And More of the Amazing International Hamptons Film Festival

This year’s film festival was exceptionally good and I enjoyed every minute of it. Managed to see seven movies and naturally, I would have loved to see all of them… Amazing to watch movies and then to hang out with the directors, producers and actors at our very own hotel and restaurant and still be working (thanks to a very fabulous CEO job…) Over lunch at the Living Room, I managed to find hotel connections in Asia and Morocco and a much-needed contact within the LAPD. And then I received a book by Karl Weber who wrote about the US public School System, which prompted me to see Waiting for Superman.

It’s a must for anybody living in the US, anybody caring about the US succeeding in the future or anybody who has any empathic bone in their body and want to affect change. As change happens within, we have the possibility to affect this world and create a better place for all to come by focusing on our children, and the movie depicted that in a such a fair way, without turning people away due to today’s bleak reality. A bit like Food Inc., which I would urge all people to watch as it breaks down what’s going on in our food industry in a similar way and gives us a way to chime in and do something actively about it. I am so proud to say that The Living Room actively chimes in. Eat with us and you’ll support a healthy and happy lifestyle for the animals that give their lives for us. It may sound trite as the problem is larger than just that, but it’s the small choices that matter…

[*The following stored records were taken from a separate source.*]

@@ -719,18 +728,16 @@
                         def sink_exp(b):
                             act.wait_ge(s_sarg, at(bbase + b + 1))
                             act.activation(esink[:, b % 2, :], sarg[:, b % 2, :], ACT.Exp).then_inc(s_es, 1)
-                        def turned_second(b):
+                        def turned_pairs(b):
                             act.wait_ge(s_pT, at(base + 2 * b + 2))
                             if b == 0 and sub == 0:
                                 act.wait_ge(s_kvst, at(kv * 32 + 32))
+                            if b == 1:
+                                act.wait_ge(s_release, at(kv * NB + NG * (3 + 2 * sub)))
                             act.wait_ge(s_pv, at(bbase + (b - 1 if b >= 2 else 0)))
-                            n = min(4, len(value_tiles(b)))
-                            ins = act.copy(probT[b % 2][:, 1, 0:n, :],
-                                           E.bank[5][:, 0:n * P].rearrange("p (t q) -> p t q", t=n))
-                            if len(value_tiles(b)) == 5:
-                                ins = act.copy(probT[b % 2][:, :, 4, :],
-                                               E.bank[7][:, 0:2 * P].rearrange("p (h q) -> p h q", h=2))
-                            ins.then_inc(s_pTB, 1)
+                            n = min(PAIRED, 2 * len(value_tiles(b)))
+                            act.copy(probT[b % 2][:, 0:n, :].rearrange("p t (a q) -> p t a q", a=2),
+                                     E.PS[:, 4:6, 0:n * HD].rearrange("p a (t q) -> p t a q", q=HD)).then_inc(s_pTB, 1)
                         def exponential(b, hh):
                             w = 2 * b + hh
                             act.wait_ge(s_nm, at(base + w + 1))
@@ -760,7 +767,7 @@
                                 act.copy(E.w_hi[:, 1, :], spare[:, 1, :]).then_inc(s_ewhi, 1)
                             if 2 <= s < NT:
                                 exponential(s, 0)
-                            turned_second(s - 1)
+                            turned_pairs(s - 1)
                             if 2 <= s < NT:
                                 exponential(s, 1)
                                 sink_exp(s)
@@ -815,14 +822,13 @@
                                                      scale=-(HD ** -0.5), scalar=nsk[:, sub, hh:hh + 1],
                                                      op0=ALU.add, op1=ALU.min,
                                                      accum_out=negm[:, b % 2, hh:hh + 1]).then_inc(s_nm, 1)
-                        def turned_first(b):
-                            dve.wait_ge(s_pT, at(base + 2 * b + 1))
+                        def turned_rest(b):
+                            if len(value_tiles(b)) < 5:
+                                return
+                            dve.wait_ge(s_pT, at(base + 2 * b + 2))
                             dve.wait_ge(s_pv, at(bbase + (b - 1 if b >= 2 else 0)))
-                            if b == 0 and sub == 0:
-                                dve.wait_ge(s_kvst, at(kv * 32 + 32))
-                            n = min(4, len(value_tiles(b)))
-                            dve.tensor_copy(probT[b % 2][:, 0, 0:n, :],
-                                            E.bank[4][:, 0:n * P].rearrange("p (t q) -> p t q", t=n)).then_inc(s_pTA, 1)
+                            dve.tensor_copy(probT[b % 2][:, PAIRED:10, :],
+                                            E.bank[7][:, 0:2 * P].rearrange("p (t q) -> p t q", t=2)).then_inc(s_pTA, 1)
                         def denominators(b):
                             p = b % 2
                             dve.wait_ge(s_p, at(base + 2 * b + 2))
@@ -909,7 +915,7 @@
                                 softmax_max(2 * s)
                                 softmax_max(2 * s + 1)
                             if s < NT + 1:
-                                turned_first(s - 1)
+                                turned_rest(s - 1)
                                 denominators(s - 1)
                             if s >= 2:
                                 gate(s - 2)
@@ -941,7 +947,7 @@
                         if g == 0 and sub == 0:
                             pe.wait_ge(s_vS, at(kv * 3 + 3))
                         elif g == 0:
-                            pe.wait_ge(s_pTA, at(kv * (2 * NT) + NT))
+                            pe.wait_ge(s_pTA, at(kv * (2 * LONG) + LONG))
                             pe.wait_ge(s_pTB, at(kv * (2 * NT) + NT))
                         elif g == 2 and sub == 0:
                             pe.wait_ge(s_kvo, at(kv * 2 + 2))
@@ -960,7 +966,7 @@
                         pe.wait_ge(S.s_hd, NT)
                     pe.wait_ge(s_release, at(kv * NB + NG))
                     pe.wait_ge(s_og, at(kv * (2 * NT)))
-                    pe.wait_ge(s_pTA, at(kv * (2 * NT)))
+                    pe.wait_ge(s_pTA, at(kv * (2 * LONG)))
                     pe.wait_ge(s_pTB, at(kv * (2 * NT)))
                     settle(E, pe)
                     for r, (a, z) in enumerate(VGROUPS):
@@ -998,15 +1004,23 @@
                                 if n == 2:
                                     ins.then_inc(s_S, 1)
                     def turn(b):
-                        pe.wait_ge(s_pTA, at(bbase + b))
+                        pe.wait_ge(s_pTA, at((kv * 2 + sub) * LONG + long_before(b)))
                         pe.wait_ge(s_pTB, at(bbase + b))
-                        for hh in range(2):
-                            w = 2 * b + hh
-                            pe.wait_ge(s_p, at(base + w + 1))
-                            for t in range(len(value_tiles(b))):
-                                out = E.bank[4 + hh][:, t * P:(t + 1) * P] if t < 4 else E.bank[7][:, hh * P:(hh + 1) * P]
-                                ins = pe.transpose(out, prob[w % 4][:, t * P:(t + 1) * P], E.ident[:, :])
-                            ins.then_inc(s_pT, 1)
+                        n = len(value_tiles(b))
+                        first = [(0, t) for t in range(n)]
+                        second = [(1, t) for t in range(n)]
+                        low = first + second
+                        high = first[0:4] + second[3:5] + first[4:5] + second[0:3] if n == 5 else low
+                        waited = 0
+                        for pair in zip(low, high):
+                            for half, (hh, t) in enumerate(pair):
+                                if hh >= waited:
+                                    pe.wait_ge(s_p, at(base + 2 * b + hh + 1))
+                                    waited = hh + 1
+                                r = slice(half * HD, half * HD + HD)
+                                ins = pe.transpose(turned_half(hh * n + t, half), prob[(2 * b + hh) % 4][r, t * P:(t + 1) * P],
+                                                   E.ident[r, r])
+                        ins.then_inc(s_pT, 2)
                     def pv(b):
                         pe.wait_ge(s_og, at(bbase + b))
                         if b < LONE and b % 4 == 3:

Anyhow, Director and Screen Writer Davis Guggenheim who produced Waiting for Superman was great in the Q & A and told how he’d originally said no to the movie since he was done trying to change the public school system after his last documentary 10 years ago, but changed his mind after having enrolled his own kids in private school due to the sad truth about the public schools in his area. I admire people like that, who are able to show all parts of themselves. Not just the pretty side but also the sad realities and the compromises we all make with our ideals.

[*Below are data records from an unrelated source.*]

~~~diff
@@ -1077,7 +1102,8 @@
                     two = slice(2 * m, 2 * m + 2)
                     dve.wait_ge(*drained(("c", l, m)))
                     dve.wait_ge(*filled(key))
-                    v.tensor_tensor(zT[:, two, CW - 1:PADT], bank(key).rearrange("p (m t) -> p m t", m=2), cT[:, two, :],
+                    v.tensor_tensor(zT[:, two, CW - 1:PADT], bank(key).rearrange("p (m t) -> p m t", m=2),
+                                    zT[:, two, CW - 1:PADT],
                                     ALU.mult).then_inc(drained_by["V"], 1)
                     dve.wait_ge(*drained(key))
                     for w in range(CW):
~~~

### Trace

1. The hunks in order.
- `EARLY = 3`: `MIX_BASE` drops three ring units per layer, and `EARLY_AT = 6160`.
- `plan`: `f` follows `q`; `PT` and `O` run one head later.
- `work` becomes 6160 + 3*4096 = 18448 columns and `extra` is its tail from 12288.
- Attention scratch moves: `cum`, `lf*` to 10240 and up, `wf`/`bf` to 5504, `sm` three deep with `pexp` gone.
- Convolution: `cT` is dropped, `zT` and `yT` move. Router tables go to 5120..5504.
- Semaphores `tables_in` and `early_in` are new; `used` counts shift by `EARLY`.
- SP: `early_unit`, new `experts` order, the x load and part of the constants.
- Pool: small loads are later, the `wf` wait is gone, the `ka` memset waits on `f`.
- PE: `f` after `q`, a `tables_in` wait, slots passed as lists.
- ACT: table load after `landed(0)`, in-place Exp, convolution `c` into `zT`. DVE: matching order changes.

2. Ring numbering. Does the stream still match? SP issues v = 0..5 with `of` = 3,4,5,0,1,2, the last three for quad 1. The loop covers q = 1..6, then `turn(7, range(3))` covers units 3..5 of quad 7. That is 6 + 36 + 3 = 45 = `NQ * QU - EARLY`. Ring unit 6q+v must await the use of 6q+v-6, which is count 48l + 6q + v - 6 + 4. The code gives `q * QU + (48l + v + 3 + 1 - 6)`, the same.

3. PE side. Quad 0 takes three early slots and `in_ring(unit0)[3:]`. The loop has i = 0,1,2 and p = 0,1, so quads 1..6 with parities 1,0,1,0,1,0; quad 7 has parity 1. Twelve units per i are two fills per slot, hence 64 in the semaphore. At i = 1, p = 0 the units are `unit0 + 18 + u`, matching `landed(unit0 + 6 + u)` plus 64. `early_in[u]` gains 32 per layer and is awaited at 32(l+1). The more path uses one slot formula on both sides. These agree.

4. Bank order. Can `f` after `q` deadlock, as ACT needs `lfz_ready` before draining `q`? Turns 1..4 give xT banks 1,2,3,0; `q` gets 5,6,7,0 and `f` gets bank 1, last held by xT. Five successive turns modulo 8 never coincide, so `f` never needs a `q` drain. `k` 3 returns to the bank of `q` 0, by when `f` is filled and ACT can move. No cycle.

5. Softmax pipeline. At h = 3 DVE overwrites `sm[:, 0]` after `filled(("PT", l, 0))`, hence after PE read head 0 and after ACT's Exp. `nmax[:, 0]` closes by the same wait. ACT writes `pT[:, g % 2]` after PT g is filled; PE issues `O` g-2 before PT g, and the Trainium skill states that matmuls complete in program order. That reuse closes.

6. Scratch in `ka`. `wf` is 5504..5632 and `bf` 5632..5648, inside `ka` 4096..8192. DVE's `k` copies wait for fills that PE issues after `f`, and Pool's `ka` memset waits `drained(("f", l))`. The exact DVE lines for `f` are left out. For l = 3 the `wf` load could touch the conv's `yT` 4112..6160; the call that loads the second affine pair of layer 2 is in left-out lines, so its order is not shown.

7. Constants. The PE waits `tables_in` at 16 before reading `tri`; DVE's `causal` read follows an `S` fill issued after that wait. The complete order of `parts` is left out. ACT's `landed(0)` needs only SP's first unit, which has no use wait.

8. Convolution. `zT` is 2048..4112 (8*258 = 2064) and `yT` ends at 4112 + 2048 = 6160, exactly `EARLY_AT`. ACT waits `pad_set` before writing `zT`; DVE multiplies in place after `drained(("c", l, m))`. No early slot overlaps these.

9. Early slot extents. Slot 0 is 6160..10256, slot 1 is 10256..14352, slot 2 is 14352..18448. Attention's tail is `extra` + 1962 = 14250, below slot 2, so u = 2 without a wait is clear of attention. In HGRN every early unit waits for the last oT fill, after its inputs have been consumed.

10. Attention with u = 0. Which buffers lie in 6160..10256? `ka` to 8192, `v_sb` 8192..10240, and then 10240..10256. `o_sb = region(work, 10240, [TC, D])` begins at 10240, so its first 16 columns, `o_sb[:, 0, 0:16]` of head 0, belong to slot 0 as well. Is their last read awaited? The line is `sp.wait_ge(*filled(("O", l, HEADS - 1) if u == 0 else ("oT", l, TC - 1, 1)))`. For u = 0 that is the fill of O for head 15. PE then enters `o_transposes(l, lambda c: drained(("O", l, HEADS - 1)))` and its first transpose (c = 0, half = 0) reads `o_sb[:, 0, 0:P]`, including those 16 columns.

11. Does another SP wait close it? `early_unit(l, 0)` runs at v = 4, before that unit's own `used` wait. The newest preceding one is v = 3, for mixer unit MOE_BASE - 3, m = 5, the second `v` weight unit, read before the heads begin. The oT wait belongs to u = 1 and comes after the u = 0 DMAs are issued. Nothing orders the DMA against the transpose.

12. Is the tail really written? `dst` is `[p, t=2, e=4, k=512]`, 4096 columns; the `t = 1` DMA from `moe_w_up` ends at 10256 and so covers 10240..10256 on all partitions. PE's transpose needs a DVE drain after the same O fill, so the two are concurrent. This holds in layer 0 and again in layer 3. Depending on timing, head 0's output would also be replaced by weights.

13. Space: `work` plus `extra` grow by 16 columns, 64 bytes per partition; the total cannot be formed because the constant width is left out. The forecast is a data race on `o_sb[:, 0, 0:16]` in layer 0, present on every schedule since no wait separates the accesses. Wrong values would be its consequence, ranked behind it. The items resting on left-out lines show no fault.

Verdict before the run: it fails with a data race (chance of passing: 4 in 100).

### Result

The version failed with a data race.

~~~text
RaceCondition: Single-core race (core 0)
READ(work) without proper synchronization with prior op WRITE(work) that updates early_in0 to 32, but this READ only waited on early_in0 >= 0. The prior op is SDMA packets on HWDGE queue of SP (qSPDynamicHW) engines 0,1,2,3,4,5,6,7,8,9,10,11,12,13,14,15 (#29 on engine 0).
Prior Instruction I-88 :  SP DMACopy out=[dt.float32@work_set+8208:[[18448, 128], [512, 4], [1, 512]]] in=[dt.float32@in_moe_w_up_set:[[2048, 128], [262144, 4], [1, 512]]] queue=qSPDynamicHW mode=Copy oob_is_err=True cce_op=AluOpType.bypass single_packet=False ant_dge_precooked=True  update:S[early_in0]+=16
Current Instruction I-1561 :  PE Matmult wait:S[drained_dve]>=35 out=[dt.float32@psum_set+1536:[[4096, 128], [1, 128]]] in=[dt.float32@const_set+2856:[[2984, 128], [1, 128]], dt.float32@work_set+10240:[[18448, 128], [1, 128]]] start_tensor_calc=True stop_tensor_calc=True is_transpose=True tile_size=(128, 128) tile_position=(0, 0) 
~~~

The Family Tree was a hysterically funny film about a severely dysfunctional family (that makes all of our families seem quite serene and zen-like) that is a must if it comes out on the big screen. Dermot Mulroney was priceless in his middle age obsession with the hairs in his ears but the real gem was Brittany Robertson who’s gothic eye makeup and constant smoking made you want to reach out and hug her. It seemed like she needed it, and yet she was by far the sanest of them all!

The closing movie was Darren Aronofsky’s Black Swan. Natalie Portman was divine in every scene. I was told she practiced ballet for a year before taking on the role and she was utterly convincing as a super-anal and obsessed ballerina with all the issues of the trade. Her innate ability to sacrifice her own flesh and sanity due to her inner turmoil will hopefully grant her an Oscar nomination. It’s worth seeing just for that. I’ve loved ballet all of my life and always romanticized about it. Aronofsky certainly killed that romantic notion, but perhaps it was time. The title is honors the black swan that killed itself at the end of the infamous story due to a lost love…

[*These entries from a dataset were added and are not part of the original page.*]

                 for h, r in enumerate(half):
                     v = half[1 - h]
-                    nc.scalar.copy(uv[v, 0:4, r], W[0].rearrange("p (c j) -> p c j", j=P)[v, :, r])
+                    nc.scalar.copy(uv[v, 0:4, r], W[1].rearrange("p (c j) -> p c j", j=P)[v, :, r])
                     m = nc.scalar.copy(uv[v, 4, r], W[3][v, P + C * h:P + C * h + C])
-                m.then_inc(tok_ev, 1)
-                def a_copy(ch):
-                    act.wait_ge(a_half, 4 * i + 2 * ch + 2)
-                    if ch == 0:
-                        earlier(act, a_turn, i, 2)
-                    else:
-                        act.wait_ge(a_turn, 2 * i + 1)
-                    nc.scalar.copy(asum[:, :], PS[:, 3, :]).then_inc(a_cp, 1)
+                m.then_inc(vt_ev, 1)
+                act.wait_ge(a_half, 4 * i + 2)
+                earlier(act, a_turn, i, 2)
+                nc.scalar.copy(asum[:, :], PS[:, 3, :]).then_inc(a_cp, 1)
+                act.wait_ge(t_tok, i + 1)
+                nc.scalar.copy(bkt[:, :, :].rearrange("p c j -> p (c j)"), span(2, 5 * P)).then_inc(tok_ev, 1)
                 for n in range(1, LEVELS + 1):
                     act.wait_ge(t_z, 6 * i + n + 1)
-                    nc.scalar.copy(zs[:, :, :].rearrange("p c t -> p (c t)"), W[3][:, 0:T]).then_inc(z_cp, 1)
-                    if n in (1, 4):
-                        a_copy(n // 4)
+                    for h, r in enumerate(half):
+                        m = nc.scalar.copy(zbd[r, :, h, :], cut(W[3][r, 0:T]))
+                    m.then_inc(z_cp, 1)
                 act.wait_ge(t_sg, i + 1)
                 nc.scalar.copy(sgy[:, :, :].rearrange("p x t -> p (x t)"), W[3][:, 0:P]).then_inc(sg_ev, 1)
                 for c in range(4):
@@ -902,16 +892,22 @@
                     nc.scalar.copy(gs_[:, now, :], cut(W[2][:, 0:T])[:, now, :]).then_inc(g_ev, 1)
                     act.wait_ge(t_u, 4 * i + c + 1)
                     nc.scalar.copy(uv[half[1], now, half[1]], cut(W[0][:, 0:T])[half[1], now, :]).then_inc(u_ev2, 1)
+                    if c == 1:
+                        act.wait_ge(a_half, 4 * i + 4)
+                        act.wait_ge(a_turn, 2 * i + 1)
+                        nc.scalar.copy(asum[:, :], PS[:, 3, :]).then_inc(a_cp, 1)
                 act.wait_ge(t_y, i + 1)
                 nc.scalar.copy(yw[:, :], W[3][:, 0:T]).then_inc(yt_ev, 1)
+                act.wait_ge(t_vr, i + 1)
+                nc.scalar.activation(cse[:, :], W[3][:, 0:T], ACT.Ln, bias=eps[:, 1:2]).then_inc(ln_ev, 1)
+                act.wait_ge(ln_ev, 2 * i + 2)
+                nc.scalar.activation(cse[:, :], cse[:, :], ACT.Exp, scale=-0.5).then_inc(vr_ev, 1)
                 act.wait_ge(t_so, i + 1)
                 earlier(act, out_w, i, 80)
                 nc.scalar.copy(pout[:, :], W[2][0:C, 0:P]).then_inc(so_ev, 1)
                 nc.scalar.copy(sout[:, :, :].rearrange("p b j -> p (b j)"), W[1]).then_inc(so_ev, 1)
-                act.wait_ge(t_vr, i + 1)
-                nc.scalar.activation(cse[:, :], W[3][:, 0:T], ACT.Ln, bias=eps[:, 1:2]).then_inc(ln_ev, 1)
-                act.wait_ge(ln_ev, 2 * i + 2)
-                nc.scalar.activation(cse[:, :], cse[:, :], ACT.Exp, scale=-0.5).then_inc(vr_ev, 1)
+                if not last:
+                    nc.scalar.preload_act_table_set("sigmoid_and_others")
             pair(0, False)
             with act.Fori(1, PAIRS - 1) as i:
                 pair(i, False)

And then there was Blue Valentine where Michelle Williams personified that which we have all felt, at parts of our lives. Where love simply disappears from the one you thought you’d spend the rest of your life with, and though you can’t explain it, it eats away at you, night and day. And no sexy night in the future suite can change that! It seems Williams and Gosling hit it off far better on a personal note than their sad counter parts in the movie. That made me smile.

And Kevin Spacey as Jack Aronoff in Casino Jack was, or rather is, brilliant. Always brilliant of course but here he took my breath away with his impersonation of the man that believed he was the greatest lobbyist on the hill because he works out every day. Probably still does actually, as he kept working out in prison from which he was released in June I believe, so with that, it is time to go for a jog with my dog Lexington in a chilly but sunny Sweden.